Kecemasan dunia usaha
Kekhawatiran terjadinya kecurangan pada Pemilu 2024 juga mendapatkan atensi dari dunia usaha. Bekas Ketua Asosiasi Pengusaha Indonesia (Apindo), Antonius Joenoes Supit, menyampaikan, stabilitas ekonomi dan dunia usaha bisa lahir dari pemilu yang jujur dan adil.
Ia menerangkan, pemilu yang jujur dan adil akan melahirkan pemerintahan yang kokoh karena keabsahannya tidak diragukan. Dus, menerbitkan kebijakan yang kondusif untuk dunia usaha maupun perekonomian.
"Kita membutuhkan pemerintah yang legitimate dan kokoh sehingga bisa membuat kebijakan-kebijakan yang nantinya kondusif buat dunia usaha dan perekonomian. Nah, itu hanya akan didapatkan dengan pemilu yang jujur dan adil," tuturnya.
"Jadi, legitimasinya yang penting. Sebab, kalau tidak legitimate, itu nanti enggak kokoh, kan? Lantas, yang dipertaruhkan ekonomi," imbuh Anton Supit, sapaannya. Inilah yang melatarbelakangi ia mendukung gerakan JagaPemilu.
Anton melanjutkan, pengusaha tidak memusingkan siapa paslon presiden dan wakil presiden (wapres) yang menang pada Pemilu 2024. Katanya, pelaku usaha hanya berharap kontestasi berlangsung secara jujur dan adil.
"Bahwa yang mau menang itu A, B, C, [atau] D, ya, itu pilihan rakyat sepanjang dilakukan dengan jurdil. Kalau terjadi kecurangan-kecurangan, pasti ada yang dirugikan, berkepanjangan masalahnya. Itu persoalannya dari perspektif pengusaha," urainya.
Di sisi lain, Anton enggan blak-blakan apakah kecurangan pemilu sudah terjadi atau belum.

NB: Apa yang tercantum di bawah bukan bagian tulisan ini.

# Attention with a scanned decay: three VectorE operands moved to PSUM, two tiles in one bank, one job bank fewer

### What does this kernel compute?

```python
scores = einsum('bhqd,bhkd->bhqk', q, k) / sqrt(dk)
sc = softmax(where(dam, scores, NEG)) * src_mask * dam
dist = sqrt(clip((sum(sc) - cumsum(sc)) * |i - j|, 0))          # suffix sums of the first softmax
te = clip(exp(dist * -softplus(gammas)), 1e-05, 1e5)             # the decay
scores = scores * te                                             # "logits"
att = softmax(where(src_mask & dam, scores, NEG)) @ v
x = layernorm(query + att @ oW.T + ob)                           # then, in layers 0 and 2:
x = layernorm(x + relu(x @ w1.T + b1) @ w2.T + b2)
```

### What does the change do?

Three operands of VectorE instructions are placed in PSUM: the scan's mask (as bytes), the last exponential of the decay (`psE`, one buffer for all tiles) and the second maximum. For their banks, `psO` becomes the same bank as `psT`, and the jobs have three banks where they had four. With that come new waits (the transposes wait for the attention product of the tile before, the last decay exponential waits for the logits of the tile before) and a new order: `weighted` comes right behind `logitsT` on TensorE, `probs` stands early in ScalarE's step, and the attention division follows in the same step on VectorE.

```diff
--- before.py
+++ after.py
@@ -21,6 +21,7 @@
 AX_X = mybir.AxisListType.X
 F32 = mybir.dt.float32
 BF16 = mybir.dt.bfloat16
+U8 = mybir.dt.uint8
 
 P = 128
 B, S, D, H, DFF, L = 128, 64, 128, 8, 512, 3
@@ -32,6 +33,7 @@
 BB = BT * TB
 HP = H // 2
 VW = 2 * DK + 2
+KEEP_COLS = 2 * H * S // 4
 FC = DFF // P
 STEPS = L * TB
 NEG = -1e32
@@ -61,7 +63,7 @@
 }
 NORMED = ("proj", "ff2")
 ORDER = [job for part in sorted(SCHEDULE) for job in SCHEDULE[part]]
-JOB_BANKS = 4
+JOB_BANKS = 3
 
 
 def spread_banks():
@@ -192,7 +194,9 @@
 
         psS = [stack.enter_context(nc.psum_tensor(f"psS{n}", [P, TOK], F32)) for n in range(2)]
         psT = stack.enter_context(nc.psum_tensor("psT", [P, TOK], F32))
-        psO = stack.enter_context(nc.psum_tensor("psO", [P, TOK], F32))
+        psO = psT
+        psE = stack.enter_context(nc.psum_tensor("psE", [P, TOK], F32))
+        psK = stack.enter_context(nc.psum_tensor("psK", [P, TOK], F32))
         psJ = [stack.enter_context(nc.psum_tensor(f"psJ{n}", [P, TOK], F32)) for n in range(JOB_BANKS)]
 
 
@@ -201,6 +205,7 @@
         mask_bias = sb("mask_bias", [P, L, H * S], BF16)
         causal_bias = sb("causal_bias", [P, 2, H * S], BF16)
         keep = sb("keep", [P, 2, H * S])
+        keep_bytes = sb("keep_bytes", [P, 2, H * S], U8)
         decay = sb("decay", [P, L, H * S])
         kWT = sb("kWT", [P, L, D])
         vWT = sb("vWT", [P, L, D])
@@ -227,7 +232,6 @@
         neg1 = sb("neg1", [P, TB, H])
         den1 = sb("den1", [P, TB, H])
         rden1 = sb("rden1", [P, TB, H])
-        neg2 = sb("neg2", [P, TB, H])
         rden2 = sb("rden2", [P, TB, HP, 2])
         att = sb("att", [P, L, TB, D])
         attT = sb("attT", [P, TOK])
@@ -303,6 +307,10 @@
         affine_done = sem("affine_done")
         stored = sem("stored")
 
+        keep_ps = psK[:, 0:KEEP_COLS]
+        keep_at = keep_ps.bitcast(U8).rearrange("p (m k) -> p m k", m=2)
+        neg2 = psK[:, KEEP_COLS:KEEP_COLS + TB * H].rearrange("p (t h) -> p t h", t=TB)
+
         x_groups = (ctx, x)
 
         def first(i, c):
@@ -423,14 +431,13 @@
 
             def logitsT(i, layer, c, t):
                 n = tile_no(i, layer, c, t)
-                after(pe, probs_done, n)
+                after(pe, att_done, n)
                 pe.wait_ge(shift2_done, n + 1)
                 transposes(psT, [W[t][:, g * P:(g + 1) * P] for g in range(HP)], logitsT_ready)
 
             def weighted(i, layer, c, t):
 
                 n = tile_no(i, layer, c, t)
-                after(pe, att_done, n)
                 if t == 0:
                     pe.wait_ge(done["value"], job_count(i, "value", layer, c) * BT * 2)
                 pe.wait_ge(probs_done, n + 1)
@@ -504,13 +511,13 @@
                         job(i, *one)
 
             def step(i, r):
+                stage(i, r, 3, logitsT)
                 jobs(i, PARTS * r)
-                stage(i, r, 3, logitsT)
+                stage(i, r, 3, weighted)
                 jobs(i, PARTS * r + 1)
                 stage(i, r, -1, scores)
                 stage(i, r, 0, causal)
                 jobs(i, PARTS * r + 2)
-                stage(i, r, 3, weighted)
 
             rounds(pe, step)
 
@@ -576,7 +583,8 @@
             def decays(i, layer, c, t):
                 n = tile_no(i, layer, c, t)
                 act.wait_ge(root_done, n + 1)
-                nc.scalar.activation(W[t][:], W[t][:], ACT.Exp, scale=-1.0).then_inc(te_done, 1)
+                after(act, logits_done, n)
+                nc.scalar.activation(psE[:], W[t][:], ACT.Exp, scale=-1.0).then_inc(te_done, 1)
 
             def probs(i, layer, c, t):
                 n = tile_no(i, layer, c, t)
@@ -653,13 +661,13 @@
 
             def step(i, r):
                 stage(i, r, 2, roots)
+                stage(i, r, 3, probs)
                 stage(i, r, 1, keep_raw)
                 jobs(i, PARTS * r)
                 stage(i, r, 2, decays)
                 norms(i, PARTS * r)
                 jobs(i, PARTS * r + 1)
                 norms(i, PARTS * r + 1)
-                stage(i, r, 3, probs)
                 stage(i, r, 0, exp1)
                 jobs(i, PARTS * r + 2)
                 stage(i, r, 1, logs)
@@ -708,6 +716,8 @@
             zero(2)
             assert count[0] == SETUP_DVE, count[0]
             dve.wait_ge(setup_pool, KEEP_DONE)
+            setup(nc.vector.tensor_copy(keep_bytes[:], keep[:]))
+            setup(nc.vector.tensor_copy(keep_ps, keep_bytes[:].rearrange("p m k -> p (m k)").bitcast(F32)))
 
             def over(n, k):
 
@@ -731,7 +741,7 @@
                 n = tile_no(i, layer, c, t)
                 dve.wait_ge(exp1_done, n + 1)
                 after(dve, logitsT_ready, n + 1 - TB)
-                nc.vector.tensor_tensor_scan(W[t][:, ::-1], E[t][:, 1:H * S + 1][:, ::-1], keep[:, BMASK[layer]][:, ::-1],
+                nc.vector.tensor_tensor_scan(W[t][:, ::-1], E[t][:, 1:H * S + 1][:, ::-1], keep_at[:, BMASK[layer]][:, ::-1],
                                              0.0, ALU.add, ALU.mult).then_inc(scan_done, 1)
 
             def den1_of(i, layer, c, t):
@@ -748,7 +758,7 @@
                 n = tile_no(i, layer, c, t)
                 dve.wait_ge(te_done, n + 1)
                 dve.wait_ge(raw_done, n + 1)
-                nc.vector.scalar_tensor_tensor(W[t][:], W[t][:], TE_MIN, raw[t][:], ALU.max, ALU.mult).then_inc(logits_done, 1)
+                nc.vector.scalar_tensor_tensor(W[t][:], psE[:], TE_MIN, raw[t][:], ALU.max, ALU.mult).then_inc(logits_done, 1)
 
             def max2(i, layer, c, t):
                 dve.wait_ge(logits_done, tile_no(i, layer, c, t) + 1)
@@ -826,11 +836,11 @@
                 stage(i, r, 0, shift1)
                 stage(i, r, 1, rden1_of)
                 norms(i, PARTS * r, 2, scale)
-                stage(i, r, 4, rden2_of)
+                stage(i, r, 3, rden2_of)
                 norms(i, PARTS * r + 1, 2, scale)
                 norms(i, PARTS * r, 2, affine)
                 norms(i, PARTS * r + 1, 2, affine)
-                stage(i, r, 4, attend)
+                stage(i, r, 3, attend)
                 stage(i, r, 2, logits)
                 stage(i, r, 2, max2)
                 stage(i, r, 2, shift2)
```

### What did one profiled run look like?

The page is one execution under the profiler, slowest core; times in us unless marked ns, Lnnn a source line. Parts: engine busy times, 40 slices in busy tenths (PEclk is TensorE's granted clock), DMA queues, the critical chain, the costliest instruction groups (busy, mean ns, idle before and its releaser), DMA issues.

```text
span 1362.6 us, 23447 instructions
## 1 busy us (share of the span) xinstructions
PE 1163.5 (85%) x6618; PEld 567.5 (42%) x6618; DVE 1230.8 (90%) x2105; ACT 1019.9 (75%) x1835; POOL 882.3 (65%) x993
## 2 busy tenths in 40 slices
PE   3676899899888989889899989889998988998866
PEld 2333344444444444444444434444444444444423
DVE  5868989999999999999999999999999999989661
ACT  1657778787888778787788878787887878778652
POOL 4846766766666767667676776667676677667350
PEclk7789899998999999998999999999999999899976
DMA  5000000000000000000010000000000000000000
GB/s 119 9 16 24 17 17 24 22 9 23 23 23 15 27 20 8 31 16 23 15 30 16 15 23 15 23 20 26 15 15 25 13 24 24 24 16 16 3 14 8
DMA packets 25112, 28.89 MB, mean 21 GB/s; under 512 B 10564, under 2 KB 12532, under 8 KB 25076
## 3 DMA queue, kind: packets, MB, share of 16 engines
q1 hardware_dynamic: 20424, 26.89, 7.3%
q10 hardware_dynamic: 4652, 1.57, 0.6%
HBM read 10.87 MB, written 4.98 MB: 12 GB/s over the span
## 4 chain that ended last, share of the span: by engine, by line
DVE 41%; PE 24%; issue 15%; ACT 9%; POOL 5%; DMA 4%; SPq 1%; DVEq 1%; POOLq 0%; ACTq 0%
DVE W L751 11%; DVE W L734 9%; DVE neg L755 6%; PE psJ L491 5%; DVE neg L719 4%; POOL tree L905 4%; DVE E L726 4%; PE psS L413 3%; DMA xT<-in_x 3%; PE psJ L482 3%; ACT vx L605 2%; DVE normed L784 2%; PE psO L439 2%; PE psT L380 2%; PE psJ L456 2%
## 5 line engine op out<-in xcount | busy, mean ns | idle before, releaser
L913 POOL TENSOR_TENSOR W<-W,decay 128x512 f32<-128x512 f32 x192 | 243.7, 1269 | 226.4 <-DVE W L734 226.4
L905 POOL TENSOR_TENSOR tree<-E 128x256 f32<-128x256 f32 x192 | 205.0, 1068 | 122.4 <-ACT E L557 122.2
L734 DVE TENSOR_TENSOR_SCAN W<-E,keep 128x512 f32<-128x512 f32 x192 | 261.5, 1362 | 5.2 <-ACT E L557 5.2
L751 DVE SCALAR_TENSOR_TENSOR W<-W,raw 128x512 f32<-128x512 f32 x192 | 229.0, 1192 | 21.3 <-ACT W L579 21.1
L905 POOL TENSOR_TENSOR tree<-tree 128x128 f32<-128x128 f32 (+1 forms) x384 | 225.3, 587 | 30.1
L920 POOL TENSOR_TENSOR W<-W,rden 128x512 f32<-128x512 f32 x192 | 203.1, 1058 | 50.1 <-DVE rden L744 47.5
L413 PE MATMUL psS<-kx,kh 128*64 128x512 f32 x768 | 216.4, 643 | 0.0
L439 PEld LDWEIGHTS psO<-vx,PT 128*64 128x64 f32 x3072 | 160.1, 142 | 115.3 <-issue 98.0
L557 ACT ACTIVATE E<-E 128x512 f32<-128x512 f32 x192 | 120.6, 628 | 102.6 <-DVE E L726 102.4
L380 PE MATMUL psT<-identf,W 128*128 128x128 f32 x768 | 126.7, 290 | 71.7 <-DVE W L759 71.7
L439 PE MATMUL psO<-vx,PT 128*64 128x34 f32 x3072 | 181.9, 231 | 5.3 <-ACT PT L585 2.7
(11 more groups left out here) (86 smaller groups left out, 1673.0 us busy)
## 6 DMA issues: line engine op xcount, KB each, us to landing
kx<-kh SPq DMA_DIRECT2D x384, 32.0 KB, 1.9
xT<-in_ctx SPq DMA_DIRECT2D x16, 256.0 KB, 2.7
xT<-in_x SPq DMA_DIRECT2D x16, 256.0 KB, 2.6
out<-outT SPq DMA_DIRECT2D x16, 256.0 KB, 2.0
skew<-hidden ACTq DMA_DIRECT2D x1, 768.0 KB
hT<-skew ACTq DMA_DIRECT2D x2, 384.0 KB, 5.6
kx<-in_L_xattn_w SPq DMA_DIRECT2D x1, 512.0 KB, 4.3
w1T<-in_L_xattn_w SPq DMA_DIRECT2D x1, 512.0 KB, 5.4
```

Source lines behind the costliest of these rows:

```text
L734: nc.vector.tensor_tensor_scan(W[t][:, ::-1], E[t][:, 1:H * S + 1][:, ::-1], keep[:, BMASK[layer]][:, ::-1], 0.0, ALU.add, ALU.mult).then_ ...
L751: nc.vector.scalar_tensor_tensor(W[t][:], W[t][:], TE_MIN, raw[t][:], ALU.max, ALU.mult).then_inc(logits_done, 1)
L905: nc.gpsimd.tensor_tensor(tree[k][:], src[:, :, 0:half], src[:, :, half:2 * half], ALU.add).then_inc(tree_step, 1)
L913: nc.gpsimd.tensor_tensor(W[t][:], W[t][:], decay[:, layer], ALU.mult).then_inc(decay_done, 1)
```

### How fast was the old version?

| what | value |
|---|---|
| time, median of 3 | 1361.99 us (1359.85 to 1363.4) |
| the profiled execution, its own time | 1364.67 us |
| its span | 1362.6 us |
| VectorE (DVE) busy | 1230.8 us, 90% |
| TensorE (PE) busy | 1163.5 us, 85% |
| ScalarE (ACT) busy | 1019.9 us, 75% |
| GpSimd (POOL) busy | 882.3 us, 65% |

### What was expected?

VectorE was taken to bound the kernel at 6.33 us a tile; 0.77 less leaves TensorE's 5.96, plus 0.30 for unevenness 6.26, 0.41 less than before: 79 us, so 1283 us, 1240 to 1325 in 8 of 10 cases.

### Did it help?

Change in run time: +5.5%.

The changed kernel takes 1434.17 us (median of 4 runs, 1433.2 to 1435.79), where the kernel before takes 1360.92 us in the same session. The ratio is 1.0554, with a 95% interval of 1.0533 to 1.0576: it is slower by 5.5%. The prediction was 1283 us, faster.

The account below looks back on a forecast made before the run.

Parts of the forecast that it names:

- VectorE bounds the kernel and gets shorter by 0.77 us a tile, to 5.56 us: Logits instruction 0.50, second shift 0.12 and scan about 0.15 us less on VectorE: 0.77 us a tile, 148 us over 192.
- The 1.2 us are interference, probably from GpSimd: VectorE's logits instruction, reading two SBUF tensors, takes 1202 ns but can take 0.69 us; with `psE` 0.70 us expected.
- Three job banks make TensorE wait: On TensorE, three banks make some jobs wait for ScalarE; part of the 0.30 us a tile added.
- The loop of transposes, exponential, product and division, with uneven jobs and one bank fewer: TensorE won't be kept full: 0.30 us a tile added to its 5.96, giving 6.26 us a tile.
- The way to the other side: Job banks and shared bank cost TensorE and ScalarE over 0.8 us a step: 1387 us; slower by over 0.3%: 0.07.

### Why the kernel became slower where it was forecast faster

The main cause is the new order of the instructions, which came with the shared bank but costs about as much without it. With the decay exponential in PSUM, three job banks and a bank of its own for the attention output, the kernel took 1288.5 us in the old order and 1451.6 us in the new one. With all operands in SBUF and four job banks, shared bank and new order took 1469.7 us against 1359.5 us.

Namun, ia secara diplomatis mengakui ada tanda-tandanya.
"Ya, kalau kita lihat beginilah, kalau kita, ikutin media sajalah. Saya kira, kalian lebih paham. Itu, kan, sudah mulai terbaca. Artinya, jangan sampai terjadi lagi. Pemilu itu, kan, tidak hanya pencoblosan, [tetapi] mulai dari awal: kampanye dan lain-lain. Nah, ini yang harus adil dan jujur," ungkapnya.